Ignoré su presencia y continué con lo mío, pasando el trozo de papel mojado por mis párpados y los alrededores. El pintalabios lo tenía intacto, pero acabé quitándomelo también. No fue una muy buena idea, pues lo único que estaba consiguiendo era esparcirlo y dejarme la piel roja del intenso frote al que la estaba sometiendo; ya me daba igual todo, solo quería desmaquillarme y marcharme a casa.

Noté como Minerva caminaba hacia a mí y, a través del espejo, vi cómo se posicionaba detrás, con la espalda apoyada en el marco de la puerta de uno de los cubículos. Se encontraba frotándose la zona de la muñeca en la que le había hincado los dientes, no se cortó ni un pelo al darme ese descarado repaso de arriba abajo con la mirada; una mueca de asco se apoderó de mis labios.

Se había formado un denso e incómodo silencio entre las dos que duró poco más de un minuto, lo que tardé en acabar de limpiarme la cara.

—Te echo de menos —confesó.

—Cierra la boca.

—Marina.

No iba a escucharla, así que tiré el papel a la basura y me dispuse a darme la vuelta para marcharme; no pude. Ella había sido más rápida, acortó la distancia que había entre nosotras y me acorraló contra la encimera del lavabo.
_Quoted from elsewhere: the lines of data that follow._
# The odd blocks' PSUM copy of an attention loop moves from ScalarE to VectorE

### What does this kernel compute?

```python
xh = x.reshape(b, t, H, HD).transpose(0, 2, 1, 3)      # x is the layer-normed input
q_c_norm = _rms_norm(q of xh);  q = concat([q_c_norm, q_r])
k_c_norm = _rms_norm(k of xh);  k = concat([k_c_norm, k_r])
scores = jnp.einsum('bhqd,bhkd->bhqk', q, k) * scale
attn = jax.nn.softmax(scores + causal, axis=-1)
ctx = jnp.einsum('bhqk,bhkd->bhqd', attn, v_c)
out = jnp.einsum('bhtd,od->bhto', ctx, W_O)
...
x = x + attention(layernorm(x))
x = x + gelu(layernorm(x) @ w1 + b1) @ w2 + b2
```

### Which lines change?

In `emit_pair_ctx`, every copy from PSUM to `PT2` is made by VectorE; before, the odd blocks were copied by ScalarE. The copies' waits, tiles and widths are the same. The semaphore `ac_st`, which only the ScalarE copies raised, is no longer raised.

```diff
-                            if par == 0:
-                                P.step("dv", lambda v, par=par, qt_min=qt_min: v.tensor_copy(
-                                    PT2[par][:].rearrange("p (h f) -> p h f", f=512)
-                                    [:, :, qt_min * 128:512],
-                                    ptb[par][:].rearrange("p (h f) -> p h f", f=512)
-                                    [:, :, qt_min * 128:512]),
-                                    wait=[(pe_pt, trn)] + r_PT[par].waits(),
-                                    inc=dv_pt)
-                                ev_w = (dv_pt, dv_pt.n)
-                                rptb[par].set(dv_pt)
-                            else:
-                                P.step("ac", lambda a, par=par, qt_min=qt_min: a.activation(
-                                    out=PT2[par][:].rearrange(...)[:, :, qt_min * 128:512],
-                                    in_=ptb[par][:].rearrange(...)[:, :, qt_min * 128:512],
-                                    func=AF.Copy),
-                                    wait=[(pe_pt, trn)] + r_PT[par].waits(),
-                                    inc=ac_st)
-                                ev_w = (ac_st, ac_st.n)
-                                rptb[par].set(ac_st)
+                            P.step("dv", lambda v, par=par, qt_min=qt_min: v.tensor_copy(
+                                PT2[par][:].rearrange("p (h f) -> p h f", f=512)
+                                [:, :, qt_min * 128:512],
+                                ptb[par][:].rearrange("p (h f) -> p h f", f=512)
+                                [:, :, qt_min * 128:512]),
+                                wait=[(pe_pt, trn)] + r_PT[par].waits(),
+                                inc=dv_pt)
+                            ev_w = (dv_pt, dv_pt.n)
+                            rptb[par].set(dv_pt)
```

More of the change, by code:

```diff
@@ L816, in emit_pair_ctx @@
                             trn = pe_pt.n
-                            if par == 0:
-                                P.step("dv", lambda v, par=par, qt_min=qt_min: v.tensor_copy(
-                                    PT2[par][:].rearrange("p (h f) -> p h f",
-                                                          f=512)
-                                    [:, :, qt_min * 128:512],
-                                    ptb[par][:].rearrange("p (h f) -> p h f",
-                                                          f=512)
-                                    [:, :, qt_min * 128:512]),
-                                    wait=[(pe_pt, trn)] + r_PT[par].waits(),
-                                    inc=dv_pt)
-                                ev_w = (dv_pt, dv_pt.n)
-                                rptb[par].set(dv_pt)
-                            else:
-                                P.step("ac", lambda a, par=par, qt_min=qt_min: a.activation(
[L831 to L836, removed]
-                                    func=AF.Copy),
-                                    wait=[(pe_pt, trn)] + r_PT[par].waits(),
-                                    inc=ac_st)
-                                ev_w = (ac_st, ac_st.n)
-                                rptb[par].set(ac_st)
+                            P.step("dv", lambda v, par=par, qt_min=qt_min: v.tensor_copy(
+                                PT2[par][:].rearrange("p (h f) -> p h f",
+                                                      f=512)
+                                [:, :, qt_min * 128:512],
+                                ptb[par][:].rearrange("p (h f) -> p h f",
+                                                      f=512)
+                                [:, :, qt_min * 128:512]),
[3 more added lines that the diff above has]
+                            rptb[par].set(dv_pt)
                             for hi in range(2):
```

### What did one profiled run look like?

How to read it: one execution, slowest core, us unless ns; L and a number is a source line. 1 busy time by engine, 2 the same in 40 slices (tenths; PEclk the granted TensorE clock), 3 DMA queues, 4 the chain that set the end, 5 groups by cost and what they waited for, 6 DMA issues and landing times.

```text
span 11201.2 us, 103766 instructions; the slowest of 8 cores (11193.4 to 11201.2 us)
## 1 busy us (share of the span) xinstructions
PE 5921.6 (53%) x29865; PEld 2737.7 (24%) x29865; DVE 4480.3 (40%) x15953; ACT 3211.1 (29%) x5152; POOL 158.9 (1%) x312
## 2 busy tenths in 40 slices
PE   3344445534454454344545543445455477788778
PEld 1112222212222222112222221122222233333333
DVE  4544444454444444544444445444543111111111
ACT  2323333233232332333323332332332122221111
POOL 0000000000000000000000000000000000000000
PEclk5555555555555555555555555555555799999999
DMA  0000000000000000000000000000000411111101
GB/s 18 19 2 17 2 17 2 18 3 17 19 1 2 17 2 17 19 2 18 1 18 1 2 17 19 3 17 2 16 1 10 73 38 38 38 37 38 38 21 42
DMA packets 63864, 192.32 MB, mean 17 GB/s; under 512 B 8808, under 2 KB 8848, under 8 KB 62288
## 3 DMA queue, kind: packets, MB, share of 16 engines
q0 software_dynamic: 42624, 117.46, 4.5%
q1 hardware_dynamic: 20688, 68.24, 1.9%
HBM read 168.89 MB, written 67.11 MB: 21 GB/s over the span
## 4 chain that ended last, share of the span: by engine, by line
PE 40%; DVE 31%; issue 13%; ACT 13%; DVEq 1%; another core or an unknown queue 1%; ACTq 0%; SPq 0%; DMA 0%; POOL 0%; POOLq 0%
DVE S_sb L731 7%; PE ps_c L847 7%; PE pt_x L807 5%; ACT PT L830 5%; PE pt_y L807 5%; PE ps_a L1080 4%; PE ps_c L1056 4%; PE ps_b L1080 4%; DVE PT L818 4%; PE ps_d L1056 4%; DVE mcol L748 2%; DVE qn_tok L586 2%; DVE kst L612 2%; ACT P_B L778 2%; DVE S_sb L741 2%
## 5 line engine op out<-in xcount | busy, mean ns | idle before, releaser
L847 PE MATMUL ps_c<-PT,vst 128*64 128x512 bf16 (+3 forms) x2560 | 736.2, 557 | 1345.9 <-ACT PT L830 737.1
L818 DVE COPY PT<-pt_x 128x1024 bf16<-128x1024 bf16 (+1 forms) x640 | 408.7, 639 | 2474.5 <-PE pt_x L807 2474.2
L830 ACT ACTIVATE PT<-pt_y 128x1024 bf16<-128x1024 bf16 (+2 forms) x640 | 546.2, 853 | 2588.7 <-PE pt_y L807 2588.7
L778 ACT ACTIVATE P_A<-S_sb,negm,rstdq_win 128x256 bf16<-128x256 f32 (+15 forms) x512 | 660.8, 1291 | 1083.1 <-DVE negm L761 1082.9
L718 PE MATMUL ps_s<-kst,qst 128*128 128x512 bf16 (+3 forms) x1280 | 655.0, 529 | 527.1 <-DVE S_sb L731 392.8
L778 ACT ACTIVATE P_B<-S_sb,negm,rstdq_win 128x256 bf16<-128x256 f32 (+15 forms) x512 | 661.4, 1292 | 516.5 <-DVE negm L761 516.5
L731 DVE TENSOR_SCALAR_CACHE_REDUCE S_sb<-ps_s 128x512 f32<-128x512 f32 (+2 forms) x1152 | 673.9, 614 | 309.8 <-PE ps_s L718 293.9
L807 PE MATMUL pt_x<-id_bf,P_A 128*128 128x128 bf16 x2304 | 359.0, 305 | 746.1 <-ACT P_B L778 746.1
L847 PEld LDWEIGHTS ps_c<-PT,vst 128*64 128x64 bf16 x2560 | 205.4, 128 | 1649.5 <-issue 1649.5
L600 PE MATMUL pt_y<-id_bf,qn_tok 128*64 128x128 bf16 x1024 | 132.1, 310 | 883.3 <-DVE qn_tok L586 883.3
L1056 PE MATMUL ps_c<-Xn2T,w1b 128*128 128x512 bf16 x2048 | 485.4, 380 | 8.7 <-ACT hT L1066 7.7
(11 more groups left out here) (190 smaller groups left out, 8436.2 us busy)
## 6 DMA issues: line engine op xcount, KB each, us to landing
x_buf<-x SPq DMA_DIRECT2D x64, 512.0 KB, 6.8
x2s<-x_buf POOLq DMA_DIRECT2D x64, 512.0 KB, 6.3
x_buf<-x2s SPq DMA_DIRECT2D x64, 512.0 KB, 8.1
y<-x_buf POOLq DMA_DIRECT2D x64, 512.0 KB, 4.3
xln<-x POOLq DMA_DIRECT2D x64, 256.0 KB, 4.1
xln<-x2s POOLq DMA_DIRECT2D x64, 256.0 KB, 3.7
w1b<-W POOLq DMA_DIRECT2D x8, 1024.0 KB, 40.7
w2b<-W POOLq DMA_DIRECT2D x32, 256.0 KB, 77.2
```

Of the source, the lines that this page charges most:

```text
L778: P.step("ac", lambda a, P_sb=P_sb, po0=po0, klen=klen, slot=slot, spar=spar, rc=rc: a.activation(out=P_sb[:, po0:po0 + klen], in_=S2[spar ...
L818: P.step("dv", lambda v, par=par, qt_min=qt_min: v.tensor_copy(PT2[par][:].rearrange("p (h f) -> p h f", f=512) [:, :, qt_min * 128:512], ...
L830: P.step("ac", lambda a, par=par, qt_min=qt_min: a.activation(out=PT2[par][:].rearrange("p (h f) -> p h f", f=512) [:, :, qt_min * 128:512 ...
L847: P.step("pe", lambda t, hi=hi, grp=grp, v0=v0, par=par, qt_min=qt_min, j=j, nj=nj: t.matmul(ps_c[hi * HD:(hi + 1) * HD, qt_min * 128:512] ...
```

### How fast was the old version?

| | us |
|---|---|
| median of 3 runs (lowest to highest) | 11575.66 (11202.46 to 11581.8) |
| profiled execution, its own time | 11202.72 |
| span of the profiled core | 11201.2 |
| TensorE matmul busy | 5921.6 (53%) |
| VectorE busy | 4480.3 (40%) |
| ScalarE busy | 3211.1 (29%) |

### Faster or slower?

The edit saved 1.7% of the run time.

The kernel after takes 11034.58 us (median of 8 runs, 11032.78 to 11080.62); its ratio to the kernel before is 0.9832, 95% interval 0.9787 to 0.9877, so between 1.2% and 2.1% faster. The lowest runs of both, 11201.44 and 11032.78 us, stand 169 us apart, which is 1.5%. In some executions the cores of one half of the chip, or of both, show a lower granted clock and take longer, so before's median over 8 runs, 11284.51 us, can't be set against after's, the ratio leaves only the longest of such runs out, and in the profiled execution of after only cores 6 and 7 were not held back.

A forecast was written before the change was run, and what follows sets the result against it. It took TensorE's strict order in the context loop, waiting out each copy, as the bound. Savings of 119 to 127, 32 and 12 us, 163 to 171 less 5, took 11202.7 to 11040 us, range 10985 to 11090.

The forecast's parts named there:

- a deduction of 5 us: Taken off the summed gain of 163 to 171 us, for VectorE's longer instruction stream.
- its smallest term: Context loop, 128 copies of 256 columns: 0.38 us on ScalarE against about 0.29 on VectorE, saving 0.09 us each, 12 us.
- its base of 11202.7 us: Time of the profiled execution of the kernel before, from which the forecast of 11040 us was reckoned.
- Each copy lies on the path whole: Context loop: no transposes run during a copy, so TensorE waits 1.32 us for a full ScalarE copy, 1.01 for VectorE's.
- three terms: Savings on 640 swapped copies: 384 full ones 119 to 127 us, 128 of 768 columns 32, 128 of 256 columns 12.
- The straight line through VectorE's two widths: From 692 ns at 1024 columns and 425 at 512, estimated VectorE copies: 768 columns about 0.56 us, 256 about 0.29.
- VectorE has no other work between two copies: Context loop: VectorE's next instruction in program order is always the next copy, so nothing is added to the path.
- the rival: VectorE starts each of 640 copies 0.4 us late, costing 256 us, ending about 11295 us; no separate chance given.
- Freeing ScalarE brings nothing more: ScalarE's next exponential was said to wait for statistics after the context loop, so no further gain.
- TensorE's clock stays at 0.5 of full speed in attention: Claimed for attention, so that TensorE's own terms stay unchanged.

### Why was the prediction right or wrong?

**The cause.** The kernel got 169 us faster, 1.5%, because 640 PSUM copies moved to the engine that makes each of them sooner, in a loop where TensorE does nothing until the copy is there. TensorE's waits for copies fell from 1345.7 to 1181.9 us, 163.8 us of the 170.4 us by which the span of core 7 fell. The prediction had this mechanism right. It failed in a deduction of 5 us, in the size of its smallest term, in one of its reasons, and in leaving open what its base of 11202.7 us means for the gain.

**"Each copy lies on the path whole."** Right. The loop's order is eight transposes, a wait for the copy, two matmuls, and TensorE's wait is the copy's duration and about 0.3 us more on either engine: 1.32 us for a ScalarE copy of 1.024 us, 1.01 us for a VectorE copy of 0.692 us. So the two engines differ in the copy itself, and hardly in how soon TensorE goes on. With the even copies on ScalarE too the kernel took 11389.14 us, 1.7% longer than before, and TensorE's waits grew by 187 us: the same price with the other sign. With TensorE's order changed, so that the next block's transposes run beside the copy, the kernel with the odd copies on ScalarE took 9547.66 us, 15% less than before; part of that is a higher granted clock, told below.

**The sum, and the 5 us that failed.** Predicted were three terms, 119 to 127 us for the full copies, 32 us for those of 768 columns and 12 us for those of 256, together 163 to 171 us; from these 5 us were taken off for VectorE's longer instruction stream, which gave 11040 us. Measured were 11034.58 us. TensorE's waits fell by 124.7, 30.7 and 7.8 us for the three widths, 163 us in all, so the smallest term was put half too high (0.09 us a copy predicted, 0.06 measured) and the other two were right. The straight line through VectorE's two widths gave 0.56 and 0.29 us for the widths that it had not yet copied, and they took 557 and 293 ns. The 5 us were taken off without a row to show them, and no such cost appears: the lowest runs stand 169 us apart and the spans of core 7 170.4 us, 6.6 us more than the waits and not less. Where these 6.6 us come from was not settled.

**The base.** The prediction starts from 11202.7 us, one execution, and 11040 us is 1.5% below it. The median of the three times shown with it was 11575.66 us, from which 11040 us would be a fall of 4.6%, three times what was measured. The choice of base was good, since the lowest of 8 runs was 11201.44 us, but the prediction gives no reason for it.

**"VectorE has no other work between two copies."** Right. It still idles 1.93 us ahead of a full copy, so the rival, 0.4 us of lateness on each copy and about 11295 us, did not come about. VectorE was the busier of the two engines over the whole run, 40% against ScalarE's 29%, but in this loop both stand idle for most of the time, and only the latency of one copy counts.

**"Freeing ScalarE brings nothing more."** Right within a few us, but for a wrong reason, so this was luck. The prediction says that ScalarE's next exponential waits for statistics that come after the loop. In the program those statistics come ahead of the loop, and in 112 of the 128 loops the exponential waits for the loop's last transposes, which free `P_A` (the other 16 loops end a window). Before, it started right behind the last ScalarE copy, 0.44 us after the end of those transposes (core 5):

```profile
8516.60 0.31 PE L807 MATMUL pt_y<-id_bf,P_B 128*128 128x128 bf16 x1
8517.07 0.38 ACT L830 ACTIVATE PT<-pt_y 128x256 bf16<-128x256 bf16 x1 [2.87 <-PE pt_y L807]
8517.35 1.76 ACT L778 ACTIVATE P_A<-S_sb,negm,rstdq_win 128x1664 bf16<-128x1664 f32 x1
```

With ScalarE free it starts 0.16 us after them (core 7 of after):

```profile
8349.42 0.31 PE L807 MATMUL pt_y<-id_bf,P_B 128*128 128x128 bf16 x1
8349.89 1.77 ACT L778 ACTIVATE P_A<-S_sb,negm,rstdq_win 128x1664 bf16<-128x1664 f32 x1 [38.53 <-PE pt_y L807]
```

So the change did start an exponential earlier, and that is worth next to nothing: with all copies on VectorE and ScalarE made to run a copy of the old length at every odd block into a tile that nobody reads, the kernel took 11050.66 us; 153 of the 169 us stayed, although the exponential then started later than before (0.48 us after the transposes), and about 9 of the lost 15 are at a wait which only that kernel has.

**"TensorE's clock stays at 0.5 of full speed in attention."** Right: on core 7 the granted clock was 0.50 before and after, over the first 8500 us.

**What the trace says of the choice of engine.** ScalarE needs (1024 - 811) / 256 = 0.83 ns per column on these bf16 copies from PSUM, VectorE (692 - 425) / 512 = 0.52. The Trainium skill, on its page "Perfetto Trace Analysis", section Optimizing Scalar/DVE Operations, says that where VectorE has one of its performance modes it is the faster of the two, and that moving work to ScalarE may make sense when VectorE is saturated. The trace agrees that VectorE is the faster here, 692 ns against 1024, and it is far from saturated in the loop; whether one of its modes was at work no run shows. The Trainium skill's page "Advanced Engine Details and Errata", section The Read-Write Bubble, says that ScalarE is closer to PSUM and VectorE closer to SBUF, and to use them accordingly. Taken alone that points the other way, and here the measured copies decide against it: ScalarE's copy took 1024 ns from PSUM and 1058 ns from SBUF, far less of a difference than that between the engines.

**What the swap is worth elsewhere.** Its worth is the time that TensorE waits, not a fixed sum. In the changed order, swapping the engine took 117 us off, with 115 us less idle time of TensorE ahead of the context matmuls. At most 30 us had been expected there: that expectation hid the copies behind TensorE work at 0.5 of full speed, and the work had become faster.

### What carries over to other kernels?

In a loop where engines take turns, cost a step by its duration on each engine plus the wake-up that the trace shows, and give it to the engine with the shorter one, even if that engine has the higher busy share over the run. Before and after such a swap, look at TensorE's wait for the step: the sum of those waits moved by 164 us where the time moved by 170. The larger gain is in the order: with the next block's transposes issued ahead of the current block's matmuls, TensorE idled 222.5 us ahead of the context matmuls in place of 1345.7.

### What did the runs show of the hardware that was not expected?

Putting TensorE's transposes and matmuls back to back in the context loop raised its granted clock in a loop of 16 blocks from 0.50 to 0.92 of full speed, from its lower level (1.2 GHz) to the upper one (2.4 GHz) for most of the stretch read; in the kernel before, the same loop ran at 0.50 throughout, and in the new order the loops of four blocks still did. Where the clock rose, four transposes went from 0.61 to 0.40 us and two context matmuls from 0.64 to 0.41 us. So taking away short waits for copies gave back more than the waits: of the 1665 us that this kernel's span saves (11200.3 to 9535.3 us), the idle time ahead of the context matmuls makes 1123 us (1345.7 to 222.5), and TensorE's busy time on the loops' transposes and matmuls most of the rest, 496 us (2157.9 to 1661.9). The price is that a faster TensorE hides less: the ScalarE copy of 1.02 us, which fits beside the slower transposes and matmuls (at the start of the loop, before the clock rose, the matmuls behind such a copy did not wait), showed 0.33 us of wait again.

Teníamos nuestros rostros muy juntos y el pensamiento que rondaba por mi mente de escupirle en un ojo comenzaba a resultarme bastante tentador.

—Hace tiempo que te busco en otras personas y no te encuentro —habló con sinceridad—. Metí la pata, lo sé. He tardado en darme cuenta de que tú eres lo único que quiero y he querido siempre.

Sus pupilas se intercalaban en las mías, buscando suplicantes un ápice de perdón y misericordia. Mi expresión se fue suavizando poco a poco y la suya se iluminó con esperanza.

—No quiero perderte, Mar...

Una dulce sonrisa se dibujó en mi boca y una risa juguetona y tierna salió de mis adentros. Tomé sus mejillas entre mis manos y acaricié sus cálidos pómulos con las yemas de mis pulgares, consiguiendo que ella se estremeciera. Me aproximé a sus labios, como quien quiere iniciar un beso. Minerva cerró los ojos esperando a recibirlo, pero lo único que recibió de mí fueron unas palabras que me venían quemando en el paladar desde hacía tiempo.

Nunca llegué a decírselas. Cuando me la encontré en la cama con otra chica por cuarta vez, no dije nada. Solo me di la vuelta y me fui a casa. No me detuve ante sus súplicas de que me quedase a escucharla, tampoco miré atrás. Ella lo vio como un acto cobarde, yo como uno de amor propio.

—Vete a la mierda.

Soltarlo fue música para mis oídos y ver como se le caía la cara de vergüenza fue casi terapéutico.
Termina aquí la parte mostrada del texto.